= General Inter-ORB Protocol =

Protocol by which object request brokers communicate in CORBA

In distributed computing, General Inter-ORB Protocol (GIOP) is the message protocol by which object request brokers (ORBs) communicate in CORBA. Standards associated with the protocol are maintained by the Object Management Group (OMG). The current version of GIOP is 2.0.2. The GIOP architecture provides several concrete protocols, including:

1. Internet InterORB Protocol (IIOP) — The Internet Inter-Orb Protocol is an implementation of the GIOP for use over the Internet, and provides a mapping between GIOP messages and the TCP/IP layer.
2. SSL InterORB Protocol (SSLIOP) — SSLIOP is IIOP over SSL, providing encryption and authentication.
3. HyperText InterORB Protocol (HTIOP) — HTIOP is IIOP over HTTP, providing transparent proxy bypassing.
4. Zipped InterORB Protocol (ZIOP) — A zipped version of GIOP that reduces the bandwidth usage

== Environment Specific Inter-ORB Protocols ==
As an alternative to GIOP, CORBA includes the concept of an Environment Specific Inter-ORB Protocol (ESIOP). While GIOP is defined to meet general-purpose needs of most CORBA implementations, an ESIOP attempts to address special requirements. For example, an ESIOP might use an alternative protocol encoding to improve efficiency over networks with limited bandwidth or high latency. ESIOPs can also be used to layer CORBA on top of some non-CORBA technology stack, such as Distributed Computing Environment (DCE).

DCE Common Inter-ORB Protocol (DCE-CIOP) is an ESIOP for use in DCE. It maps CORBA to DCE RPC and CDR (Command Data Representation).
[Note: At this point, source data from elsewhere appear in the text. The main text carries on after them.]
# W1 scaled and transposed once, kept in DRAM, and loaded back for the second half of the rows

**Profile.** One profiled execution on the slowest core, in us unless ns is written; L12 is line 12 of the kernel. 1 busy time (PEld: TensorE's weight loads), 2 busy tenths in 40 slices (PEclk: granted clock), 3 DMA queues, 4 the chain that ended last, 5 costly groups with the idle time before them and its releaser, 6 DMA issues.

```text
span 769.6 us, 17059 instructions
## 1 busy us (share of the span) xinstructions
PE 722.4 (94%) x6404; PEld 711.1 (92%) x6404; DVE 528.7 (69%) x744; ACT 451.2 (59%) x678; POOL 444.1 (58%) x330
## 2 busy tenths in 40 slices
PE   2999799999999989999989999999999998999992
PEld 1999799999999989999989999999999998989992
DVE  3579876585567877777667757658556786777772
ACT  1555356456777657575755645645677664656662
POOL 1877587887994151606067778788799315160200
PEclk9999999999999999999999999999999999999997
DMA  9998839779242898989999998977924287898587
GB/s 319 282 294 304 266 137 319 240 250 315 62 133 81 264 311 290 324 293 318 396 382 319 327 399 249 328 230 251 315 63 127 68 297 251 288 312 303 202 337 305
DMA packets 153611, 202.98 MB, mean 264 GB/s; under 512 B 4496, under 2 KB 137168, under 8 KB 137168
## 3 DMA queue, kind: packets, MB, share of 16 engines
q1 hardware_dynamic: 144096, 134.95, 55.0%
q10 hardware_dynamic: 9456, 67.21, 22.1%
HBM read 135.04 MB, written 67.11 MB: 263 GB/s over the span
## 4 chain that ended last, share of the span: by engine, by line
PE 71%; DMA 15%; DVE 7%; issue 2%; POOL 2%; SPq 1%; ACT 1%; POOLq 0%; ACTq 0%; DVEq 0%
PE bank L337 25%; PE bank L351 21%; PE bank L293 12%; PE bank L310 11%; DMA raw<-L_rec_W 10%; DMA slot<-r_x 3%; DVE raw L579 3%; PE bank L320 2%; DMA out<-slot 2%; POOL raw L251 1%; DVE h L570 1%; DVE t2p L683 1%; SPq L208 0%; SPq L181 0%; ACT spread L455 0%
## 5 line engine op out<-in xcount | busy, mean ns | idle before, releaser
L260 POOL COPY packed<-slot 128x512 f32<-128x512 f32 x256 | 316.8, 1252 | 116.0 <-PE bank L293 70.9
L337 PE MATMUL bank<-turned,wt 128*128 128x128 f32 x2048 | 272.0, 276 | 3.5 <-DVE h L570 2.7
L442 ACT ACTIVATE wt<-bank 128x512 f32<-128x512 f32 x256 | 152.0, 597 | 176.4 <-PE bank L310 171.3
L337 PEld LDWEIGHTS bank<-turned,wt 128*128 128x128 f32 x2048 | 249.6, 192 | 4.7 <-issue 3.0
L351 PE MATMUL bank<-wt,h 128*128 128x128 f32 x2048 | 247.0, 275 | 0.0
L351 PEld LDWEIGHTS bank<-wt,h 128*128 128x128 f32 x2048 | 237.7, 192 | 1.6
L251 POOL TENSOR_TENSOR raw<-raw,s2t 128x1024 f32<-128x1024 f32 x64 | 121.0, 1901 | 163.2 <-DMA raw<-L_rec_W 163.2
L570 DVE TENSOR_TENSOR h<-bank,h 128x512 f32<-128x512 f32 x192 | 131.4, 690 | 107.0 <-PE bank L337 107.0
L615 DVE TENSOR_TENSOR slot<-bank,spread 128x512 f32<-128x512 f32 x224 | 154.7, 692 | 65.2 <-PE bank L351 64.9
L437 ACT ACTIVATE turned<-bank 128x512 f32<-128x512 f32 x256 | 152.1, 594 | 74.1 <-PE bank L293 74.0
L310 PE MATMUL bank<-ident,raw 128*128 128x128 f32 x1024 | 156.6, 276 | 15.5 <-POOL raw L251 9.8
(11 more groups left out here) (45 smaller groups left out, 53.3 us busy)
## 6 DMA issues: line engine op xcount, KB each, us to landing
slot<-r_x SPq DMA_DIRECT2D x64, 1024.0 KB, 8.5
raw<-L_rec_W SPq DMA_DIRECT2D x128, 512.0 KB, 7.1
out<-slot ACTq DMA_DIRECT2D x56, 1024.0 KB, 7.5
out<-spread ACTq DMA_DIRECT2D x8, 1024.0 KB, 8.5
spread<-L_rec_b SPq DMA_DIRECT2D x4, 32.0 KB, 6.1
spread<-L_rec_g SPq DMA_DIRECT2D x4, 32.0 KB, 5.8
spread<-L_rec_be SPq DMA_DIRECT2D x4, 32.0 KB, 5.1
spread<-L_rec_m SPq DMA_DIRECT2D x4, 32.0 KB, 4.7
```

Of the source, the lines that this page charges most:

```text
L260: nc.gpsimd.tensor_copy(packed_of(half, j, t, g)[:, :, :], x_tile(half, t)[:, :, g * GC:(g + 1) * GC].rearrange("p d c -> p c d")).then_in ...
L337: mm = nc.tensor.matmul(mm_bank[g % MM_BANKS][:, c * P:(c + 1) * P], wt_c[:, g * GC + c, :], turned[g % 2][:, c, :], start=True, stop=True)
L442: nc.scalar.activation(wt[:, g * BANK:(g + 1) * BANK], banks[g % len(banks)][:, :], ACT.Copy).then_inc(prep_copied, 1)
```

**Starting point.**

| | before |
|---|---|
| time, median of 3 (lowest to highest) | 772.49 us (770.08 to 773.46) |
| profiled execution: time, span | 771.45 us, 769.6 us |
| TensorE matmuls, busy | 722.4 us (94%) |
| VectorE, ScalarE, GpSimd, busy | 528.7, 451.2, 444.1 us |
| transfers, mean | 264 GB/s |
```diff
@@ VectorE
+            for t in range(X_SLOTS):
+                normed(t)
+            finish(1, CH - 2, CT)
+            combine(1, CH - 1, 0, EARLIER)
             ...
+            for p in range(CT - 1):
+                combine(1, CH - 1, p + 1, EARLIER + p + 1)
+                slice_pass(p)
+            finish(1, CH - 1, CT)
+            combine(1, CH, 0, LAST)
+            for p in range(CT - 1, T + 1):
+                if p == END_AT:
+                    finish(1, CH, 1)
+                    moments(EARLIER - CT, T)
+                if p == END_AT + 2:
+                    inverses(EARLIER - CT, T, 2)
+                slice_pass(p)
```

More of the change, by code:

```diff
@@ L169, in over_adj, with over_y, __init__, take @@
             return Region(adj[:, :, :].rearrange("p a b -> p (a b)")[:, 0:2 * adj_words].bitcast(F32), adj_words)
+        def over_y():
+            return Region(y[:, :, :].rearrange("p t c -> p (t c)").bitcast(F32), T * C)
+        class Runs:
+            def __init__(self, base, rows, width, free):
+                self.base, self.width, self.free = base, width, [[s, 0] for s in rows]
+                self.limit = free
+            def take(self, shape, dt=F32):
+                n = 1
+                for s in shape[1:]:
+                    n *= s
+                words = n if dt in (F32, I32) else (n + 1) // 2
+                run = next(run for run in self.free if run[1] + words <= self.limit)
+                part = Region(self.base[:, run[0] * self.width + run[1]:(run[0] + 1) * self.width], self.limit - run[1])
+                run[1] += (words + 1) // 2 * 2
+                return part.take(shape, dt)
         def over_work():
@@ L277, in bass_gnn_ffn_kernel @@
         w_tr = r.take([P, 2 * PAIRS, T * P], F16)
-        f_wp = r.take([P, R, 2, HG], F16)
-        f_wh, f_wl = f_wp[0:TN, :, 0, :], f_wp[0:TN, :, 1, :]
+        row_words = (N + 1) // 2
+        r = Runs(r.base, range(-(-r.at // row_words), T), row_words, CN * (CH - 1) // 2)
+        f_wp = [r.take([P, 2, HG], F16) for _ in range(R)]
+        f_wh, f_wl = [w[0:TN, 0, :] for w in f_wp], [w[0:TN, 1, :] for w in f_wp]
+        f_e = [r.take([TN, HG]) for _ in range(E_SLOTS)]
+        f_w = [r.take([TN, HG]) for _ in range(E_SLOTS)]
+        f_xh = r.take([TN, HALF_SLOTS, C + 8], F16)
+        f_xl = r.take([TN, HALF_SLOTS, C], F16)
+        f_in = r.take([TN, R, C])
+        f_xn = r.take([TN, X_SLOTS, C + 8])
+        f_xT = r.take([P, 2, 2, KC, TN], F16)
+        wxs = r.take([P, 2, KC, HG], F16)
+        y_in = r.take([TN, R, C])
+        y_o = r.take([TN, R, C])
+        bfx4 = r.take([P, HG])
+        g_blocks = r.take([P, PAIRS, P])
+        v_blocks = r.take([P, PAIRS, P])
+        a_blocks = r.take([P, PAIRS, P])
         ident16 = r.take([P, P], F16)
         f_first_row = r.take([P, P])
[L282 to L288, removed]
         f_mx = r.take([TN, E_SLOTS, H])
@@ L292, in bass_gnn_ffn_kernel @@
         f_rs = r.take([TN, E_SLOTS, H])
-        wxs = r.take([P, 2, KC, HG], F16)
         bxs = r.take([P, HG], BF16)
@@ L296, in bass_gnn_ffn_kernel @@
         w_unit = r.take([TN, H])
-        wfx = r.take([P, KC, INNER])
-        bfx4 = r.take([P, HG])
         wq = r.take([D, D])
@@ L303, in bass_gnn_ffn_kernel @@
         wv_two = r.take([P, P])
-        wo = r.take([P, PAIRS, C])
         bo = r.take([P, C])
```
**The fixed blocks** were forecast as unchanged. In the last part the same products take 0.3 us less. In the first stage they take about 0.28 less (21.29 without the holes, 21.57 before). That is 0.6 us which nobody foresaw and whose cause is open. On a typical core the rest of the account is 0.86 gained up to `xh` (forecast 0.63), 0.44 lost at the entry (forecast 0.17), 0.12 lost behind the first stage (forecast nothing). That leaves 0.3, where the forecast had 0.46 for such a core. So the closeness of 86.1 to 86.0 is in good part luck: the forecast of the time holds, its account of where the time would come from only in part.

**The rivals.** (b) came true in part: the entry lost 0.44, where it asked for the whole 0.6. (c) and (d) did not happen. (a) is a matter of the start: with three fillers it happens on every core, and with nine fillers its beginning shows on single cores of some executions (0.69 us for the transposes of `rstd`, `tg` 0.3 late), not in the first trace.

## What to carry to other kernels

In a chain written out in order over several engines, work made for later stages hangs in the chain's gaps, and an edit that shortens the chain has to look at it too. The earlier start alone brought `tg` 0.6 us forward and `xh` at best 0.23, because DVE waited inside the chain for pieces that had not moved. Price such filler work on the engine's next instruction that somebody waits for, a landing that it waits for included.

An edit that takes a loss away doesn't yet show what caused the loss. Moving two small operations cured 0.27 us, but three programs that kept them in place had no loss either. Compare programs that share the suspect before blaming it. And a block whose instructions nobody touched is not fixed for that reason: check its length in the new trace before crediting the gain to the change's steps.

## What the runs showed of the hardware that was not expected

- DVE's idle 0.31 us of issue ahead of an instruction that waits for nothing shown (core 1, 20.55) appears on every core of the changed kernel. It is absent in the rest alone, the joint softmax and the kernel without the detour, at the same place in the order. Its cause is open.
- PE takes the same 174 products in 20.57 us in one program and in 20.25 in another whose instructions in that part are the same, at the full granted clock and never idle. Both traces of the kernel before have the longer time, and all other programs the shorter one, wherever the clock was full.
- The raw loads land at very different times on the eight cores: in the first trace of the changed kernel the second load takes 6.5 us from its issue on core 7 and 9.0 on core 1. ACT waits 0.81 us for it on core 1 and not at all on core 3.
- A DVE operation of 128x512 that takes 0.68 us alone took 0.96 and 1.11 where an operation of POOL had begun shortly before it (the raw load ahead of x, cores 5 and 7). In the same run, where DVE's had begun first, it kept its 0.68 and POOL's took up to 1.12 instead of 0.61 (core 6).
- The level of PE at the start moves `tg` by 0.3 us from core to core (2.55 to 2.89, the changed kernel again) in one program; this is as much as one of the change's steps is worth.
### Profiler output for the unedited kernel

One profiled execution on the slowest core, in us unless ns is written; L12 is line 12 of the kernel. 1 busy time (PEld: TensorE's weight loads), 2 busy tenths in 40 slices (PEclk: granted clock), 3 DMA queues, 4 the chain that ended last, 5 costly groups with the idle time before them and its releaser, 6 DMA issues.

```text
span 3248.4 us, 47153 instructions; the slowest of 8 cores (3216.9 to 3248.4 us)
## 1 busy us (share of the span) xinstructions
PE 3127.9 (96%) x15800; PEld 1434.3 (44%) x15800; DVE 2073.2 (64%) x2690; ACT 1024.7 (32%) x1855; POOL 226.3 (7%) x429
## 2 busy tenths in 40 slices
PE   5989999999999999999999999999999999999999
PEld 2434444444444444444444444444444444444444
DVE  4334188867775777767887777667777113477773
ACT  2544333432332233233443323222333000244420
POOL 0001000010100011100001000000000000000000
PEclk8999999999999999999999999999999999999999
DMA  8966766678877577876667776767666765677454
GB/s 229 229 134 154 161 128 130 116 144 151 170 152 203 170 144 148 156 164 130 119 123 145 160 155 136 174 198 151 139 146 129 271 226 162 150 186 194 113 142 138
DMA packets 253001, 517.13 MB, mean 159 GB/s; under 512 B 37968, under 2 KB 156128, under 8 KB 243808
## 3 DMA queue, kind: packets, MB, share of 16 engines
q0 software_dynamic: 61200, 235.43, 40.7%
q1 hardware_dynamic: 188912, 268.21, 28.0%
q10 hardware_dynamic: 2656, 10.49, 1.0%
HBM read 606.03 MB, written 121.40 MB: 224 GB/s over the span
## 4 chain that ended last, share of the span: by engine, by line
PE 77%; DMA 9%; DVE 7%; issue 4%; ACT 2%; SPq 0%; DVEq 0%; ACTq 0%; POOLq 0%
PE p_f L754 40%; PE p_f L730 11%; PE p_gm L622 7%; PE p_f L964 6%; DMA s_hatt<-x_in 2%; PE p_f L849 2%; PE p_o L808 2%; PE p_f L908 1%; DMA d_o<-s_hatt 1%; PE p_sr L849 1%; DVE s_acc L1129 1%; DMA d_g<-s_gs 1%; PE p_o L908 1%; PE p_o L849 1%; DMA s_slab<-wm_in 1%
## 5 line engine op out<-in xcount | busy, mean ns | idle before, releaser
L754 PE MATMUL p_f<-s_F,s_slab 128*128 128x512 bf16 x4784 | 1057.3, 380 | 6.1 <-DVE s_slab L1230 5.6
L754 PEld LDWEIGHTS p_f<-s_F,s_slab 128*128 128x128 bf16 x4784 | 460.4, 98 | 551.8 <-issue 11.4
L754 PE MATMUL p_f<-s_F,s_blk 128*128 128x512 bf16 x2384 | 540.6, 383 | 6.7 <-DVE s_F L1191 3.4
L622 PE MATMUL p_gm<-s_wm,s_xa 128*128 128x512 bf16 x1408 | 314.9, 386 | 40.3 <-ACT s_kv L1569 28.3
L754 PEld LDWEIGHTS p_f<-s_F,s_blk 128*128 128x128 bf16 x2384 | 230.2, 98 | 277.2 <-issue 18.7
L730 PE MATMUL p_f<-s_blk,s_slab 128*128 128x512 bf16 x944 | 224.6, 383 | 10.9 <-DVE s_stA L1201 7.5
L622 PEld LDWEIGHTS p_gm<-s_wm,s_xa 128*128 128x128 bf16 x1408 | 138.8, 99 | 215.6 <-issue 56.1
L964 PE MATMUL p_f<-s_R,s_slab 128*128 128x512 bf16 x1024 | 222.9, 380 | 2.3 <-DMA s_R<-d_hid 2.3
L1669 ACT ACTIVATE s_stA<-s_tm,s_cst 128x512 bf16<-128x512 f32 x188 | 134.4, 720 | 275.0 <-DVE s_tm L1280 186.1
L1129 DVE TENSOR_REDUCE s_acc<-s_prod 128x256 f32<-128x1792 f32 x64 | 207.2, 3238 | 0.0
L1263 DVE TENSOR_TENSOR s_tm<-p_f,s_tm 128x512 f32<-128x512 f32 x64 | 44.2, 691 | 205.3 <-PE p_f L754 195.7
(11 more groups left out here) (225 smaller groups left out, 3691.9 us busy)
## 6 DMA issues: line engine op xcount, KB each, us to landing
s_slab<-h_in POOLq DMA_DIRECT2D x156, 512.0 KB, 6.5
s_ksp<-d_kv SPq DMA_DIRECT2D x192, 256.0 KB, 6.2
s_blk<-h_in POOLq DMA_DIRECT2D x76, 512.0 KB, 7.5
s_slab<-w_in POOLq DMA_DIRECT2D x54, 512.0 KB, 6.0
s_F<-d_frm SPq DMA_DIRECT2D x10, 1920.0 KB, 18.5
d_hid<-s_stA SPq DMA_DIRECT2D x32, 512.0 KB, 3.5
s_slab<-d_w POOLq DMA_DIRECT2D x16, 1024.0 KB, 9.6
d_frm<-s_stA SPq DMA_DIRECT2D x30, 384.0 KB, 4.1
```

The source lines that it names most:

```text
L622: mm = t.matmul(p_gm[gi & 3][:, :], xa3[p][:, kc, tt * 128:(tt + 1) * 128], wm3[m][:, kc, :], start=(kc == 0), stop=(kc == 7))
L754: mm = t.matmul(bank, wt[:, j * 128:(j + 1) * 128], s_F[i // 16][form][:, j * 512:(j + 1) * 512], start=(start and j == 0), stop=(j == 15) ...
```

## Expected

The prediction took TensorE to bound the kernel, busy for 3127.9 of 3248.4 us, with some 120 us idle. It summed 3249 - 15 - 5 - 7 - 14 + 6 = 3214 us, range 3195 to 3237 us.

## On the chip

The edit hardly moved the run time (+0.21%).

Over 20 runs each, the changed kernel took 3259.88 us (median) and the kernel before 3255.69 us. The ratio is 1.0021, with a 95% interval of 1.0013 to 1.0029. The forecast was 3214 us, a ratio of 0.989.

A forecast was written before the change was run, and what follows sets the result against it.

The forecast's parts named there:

DCE-CIOP is defined in chapter 16 of the CORBA 2.6.1 standard.

==Messages==
The General Inter-ORB Protocol (GIOP) is the message protocol used by object request brokers (ORBs) to communicate in CORBA-based distributed computing systems. GIOP 2.0.2 is the current version of this protocol, and it provides a number of concrete protocols such as IIOP, SSLIOP, HTIOP, and ZIOP. IIOP is a mapping of GIOP messages to the TCP/IP layer for use over the Internet, while SSLIOP provides encryption and authentication. HTIOP, on the other hand, enables transparent proxy bypassing by using IIOP over HTTP. Finally, ZIOP is a compressed version of GIOP that minimizes bandwidth usage. In addition to these protocols, CORBA also includes the concept of an Environment Specific Inter-ORB Protocol (ESIOP) to address specific requirements. An ESIOP can use an alternative protocol encoding to improve efficiency over networks with limited bandwidth or high latency, or can be used to layer CORBA on top of non-CORBA technologies such as DCE. DCE Common Inter-ORB Protocol (DCE-CIOP) is an ESIOP that maps CORBA to DCE RPC and CDR.